[Records from a data source]
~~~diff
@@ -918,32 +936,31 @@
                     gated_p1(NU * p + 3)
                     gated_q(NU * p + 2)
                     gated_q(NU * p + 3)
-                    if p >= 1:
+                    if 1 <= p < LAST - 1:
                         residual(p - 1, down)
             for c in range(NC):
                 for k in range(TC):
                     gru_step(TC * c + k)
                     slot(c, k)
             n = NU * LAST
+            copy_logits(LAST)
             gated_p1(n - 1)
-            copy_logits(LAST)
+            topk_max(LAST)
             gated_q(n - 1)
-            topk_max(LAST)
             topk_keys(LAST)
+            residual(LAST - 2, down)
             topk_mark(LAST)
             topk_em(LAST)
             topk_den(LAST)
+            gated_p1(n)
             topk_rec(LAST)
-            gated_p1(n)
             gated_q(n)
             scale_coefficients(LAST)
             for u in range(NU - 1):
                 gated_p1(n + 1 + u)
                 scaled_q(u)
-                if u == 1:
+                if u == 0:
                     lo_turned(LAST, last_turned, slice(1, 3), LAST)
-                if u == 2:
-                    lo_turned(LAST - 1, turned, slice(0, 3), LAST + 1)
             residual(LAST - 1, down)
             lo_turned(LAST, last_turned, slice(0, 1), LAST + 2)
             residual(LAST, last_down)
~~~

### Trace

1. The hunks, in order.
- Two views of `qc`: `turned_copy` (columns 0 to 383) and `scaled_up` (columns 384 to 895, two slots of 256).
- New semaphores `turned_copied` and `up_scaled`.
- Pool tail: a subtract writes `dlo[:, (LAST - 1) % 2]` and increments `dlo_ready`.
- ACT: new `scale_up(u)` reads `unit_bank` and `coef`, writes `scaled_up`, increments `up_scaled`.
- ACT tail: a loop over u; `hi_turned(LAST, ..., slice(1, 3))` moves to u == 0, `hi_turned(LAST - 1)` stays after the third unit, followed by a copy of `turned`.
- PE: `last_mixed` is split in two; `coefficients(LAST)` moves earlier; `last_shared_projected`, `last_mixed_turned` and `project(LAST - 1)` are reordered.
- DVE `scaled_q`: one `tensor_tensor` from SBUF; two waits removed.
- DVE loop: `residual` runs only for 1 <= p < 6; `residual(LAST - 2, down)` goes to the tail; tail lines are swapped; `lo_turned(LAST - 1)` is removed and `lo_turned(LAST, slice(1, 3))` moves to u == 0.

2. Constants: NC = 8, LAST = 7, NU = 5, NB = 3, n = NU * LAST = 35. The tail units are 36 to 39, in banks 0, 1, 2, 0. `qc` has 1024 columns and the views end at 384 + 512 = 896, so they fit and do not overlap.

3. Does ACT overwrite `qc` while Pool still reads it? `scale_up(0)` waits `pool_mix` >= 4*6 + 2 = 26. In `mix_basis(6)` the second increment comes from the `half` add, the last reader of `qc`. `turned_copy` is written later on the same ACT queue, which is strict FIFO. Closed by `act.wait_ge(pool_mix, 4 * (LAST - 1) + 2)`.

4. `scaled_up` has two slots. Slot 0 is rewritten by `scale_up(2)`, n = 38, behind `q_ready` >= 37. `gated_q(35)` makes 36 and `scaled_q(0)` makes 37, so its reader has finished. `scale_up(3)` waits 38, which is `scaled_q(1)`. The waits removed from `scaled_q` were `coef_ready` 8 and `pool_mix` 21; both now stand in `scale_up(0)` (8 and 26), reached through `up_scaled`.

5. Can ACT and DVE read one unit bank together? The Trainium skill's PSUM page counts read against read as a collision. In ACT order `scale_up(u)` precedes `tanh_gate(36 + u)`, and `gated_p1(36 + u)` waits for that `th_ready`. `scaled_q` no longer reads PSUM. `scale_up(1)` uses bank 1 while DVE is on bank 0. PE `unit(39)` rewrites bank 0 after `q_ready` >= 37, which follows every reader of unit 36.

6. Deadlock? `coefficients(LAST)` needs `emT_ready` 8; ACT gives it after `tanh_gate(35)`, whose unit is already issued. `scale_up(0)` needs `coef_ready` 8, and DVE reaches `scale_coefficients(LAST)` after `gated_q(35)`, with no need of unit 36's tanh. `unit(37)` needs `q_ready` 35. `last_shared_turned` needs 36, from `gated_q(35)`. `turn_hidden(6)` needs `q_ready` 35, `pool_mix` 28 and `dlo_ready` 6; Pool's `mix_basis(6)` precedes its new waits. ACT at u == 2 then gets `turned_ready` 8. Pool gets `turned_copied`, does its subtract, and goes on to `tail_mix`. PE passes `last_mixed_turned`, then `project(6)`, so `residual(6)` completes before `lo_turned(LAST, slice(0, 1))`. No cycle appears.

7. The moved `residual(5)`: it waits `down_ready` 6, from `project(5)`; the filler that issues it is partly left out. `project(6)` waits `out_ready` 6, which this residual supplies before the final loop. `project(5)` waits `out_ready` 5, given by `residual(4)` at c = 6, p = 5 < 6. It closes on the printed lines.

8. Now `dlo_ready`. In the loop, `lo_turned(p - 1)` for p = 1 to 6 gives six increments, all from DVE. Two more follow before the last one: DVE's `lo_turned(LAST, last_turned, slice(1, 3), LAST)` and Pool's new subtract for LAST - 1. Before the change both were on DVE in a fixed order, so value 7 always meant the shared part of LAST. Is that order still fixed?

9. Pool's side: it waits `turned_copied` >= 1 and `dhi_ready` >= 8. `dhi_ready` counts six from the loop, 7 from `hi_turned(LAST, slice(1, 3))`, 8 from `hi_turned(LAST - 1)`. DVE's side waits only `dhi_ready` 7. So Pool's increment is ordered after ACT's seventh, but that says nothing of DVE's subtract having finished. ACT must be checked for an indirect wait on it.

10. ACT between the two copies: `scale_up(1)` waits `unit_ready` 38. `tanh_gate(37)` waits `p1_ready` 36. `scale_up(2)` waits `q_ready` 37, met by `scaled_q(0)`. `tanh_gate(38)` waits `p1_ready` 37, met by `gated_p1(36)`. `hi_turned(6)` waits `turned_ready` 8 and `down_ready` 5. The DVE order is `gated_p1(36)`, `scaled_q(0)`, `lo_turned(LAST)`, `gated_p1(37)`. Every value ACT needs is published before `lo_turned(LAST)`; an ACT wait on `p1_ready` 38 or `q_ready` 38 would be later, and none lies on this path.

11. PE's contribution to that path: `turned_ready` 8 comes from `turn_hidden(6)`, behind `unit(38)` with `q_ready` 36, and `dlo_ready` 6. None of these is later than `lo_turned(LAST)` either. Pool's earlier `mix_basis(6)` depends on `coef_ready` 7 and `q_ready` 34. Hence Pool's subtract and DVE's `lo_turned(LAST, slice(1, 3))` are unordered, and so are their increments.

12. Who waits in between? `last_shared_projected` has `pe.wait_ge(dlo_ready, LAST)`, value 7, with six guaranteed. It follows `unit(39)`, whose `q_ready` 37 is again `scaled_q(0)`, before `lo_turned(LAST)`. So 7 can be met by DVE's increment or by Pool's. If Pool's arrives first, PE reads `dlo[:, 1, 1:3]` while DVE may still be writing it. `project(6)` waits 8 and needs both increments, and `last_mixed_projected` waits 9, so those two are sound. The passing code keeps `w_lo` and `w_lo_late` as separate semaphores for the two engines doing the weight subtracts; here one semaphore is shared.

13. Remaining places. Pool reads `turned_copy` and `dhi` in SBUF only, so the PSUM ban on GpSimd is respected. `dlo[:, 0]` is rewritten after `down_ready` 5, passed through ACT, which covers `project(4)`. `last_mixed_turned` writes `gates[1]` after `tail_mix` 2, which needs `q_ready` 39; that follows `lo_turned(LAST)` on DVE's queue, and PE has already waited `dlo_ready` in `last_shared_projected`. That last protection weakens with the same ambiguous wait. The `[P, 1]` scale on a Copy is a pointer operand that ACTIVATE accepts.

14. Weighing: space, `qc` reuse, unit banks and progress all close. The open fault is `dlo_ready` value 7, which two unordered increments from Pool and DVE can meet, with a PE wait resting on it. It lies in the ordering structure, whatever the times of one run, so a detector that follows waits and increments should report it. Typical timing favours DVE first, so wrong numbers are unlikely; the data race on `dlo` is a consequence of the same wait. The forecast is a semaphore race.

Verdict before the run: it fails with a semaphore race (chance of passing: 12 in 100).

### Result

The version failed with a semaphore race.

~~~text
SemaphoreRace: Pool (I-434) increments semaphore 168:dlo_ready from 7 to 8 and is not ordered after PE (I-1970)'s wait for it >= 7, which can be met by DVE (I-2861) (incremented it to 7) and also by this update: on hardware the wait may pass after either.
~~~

### PROMPT
Look above for the line with "moves to u == 0." and the line with "5. Can ACT and". Write out those two lines and all the lines between them, exactly, and no others.

### PROBLEM SOLUTION
- DVE loop: `residual` runs only for 1 <= p < 6; `residual(LAST - 2, down)` goes to the tail; tail lines are swapped; `lo_turned(LAST - 1)` is removed and `lo_turned(LAST, slice(1, 3))` moves to u == 0.

2. Constants: NC = 8, LAST = 7, NU = 5, NB = 3, n = NU * LAST = 35. The tail units are 36 to 39, in banks 0, 1, 2, 0. `qc` has 1024 columns and the views end at 384 + 512 = 896, so they fit and do not overlap.

3. Does ACT overwrite `qc` while Pool still reads it? `scale_up(0)` waits `pool_mix` >= 4*6 + 2 = 26. In `mix_basis(6)` the second increment comes from the `half` add, the last reader of `qc`. `turned_copy` is written later on the same ACT queue, which is strict FIFO. Closed by `act.wait_ge(pool_mix, 4 * (LAST - 1) + 2)`.

4. `scaled_up` has two slots. Slot 0 is rewritten by `scale_up(2)`, n = 38, behind `q_ready` >= 37. `gated_q(35)` makes 36 and `scaled_q(0)` makes 37, so its reader has finished. `scale_up(3)` waits 38, which is `scaled_q(1)`. The waits removed from `scaled_q` were `coef_ready` 8 and `pool_mix` 21; both now stand in `scale_up(0)` (8 and 26), reached through `up_scaled`.

5. Can ACT and DVE read one unit bank together? The Trainium skill's PSUM page counts read against read as a collision. In ACT order `scale_up(u)` precedes `tanh_gate(36 + u)`, and `gated_p1(36 + u)` waits for that `th_ready`. `scaled_q` no longer reads PSUM. `scale_up(1)` uses bank 1 while DVE is on bank 0. PE `unit(39)` rewrites bank 0 after `q_ready` >= 37, which follows every reader of unit 36.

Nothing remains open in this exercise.